**TASK GOAL:** The entries are to be given again in full. Every word must match.

**DATA FOR THIS EXERCISE:**
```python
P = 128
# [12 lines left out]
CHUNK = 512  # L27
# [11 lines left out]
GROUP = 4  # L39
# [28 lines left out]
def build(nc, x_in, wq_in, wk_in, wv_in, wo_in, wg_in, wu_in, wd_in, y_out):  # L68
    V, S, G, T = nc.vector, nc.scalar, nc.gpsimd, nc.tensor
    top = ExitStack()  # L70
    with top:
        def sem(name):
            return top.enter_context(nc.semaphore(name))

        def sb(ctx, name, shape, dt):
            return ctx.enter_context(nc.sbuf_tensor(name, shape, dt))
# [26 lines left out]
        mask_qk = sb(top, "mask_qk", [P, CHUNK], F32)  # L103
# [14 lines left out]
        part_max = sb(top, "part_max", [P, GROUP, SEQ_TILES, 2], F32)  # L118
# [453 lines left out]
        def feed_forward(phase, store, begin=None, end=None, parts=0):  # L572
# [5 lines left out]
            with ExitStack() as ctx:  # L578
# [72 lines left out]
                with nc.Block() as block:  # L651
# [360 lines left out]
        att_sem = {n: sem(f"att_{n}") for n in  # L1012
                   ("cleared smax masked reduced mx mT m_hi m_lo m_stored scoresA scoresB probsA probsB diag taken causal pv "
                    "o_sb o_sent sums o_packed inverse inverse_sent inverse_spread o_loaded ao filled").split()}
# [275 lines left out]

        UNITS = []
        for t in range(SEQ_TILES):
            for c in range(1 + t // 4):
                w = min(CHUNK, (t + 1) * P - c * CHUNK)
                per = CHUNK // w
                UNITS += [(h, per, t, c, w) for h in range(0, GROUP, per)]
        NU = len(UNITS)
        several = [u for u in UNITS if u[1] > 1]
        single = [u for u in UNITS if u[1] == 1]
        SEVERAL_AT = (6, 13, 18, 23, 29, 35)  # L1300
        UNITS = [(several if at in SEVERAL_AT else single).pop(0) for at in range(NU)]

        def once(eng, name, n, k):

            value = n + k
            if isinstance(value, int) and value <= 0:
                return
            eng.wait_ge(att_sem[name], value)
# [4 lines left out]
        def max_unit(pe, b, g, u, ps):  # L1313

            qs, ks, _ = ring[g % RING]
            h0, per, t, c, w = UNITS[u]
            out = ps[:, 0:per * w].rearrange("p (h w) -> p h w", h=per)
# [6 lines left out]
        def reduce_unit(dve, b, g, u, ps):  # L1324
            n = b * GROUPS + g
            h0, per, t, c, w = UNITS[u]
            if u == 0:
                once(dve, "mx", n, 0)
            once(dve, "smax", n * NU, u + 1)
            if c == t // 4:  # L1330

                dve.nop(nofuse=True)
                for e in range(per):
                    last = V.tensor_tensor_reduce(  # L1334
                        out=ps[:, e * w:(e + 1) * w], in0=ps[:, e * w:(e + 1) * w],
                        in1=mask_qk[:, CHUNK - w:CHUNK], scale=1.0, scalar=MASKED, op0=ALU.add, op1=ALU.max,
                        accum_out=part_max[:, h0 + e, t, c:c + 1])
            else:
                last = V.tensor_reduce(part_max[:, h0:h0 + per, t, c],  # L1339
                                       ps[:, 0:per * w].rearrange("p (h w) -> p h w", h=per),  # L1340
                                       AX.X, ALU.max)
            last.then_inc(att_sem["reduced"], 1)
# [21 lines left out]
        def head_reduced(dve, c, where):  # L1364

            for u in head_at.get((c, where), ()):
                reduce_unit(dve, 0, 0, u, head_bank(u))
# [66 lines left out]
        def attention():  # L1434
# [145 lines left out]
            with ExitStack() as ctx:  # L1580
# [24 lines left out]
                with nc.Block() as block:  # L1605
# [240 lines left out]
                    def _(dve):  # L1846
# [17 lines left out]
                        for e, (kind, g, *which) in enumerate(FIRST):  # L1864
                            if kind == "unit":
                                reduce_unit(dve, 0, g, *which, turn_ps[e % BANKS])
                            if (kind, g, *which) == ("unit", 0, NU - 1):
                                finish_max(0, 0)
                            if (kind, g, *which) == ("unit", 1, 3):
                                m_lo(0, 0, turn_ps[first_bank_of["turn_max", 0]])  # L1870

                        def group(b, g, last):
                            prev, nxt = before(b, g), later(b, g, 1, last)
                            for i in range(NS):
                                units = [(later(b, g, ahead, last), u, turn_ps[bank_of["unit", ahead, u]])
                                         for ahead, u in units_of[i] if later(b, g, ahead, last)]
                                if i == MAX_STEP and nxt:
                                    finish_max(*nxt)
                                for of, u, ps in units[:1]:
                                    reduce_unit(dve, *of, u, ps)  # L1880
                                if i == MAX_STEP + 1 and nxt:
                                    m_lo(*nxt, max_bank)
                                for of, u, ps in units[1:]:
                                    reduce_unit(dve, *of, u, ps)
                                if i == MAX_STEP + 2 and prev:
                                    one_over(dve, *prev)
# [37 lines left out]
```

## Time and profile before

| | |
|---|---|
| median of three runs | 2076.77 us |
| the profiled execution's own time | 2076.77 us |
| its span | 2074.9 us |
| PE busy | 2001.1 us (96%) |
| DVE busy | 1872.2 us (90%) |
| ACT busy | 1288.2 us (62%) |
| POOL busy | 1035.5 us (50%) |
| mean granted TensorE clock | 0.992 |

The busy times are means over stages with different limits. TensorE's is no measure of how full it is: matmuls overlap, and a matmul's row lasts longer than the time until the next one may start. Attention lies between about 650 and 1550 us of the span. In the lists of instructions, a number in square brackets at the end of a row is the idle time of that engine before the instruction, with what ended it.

**REPLY TO THE TASK:**
```python
P = 128
# [12 lines left out]
CHUNK = 512  # L27
# [11 lines left out]
GROUP = 4  # L39
# [28 lines left out]
def build(nc, x_in, wq_in, wk_in, wv_in, wo_in, wg_in, wu_in, wd_in, y_out):  # L68
    V, S, G, T = nc.vector, nc.scalar, nc.gpsimd, nc.tensor
    top = ExitStack()  # L70
    with top:
        def sem(name):
            return top.enter_context(nc.semaphore(name))

        def sb(ctx, name, shape, dt):
            return ctx.enter_context(nc.sbuf_tensor(name, shape, dt))
# [26 lines left out]
        mask_qk = sb(top, "mask_qk", [P, CHUNK], F32)  # L103
# [14 lines left out]
        part_max = sb(top, "part_max", [P, GROUP, SEQ_TILES, 2], F32)  # L118
# [453 lines left out]
        def feed_forward(phase, store, begin=None, end=None, parts=0):  # L572
# [5 lines left out]
            with ExitStack() as ctx:  # L578
# [72 lines left out]
                with nc.Block() as block:  # L651
# [360 lines left out]
        att_sem = {n: sem(f"att_{n}") for n in  # L1012
                   ("cleared smax masked reduced mx mT m_hi m_lo m_stored scoresA scoresB probsA probsB diag taken causal pv "
                    "o_sb o_sent sums o_packed inverse inverse_sent inverse_spread o_loaded ao filled").split()}
# [275 lines left out]

        UNITS = []
        for t in range(SEQ_TILES):
            for c in range(1 + t // 4):
                w = min(CHUNK, (t + 1) * P - c * CHUNK)
                per = CHUNK // w
                UNITS += [(h, per, t, c, w) for h in range(0, GROUP, per)]
        NU = len(UNITS)
        several = [u for u in UNITS if u[1] > 1]
        single = [u for u in UNITS if u[1] == 1]
        SEVERAL_AT = (6, 13, 18, 23, 29, 35)  # L1300
        UNITS = [(several if at in SEVERAL_AT else single).pop(0) for at in range(NU)]

        def once(eng, name, n, k):

            value = n + k
            if isinstance(value, int) and value <= 0:
                return
            eng.wait_ge(att_sem[name], value)
# [4 lines left out]
        def max_unit(pe, b, g, u, ps):  # L1313

            qs, ks, _ = ring[g % RING]
            h0, per, t, c, w = UNITS[u]
            out = ps[:, 0:per * w].rearrange("p (h w) -> p h w", h=per)
# [6 lines left out]
        def reduce_unit(dve, b, g, u, ps):  # L1324
            n = b * GROUPS + g
            h0, per, t, c, w = UNITS[u]
            if u == 0:
                once(dve, "mx", n, 0)
            once(dve, "smax", n * NU, u + 1)
            if c == t // 4:  # L1330

                dve.nop(nofuse=True)
                for e in range(per):
                    last = V.tensor_tensor_reduce(  # L1334
                        out=ps[:, e * w:(e + 1) * w], in0=ps[:, e * w:(e + 1) * w],
                        in1=mask_qk[:, CHUNK - w:CHUNK], scale=1.0, scalar=MASKED, op0=ALU.add, op1=ALU.max,
                        accum_out=part_max[:, h0 + e, t, c:c + 1])
            else:
                last = V.tensor_reduce(part_max[:, h0:h0 + per, t, c],  # L1339
                                       ps[:, 0:per * w].rearrange("p (h w) -> p h w", h=per),  # L1340
                                       AX.X, ALU.max)
            last.then_inc(att_sem["reduced"], 1)
# [21 lines left out]
        def head_reduced(dve, c, where):  # L1364

            for u in head_at.get((c, where), ()):
                reduce_unit(dve, 0, 0, u, head_bank(u))
# [66 lines left out]
        def attention():  # L1434
# [145 lines left out]
            with ExitStack() as ctx:  # L1580
# [24 lines left out]
                with nc.Block() as block:  # L1605
# [240 lines left out]
                    def _(dve):  # L1846
# [17 lines left out]
                        for e, (kind, g, *which) in enumerate(FIRST):  # L1864
                            if kind == "unit":
                                reduce_unit(dve, 0, g, *which, turn_ps[e % BANKS])
                            if (kind, g, *which) == ("unit", 0, NU - 1):
                                finish_max(0, 0)
                            if (kind, g, *which) == ("unit", 1, 3):
                                m_lo(0, 0, turn_ps[first_bank_of["turn_max", 0]])  # L1870

                        def group(b, g, last):
                            prev, nxt = before(b, g), later(b, g, 1, last)
                            for i in range(NS):
                                units = [(later(b, g, ahead, last), u, turn_ps[bank_of["unit", ahead, u]])
                                         for ahead, u in units_of[i] if later(b, g, ahead, last)]
                                if i == MAX_STEP and nxt:
                                    finish_max(*nxt)
                                for of, u, ps in units[:1]:
                                    reduce_unit(dve, *of, u, ps)  # L1880
                                if i == MAX_STEP + 1 and nxt:
                                    m_lo(*nxt, max_bank)
                                for of, u, ps in units[1:]:
                                    reduce_unit(dve, *of, u, ps)
                                if i == MAX_STEP + 2 and prev:
                                    one_over(dve, *prev)
# [37 lines left out]
```

## Time and profile before

| | |
|---|---|
| median of three runs | 2076.77 us |
| the profiled execution's own time | 2076.77 us |
| its span | 2074.9 us |
| PE busy | 2001.1 us (96%) |
| DVE busy | 1872.2 us (90%) |
| ACT busy | 1288.2 us (62%) |
| POOL busy | 1035.5 us (50%) |
| mean granted TensorE clock | 0.992 |

The busy times are means over stages with different limits. TensorE's is no measure of how full it is: matmuls overlap, and a matmul's row lasts longer than the time until the next one may start. Attention lies between about 650 and 1550 us of the span. In the lists of instructions, a number in square brackets at the end of a row is the idle time of that engine before the instruction, with what ended it.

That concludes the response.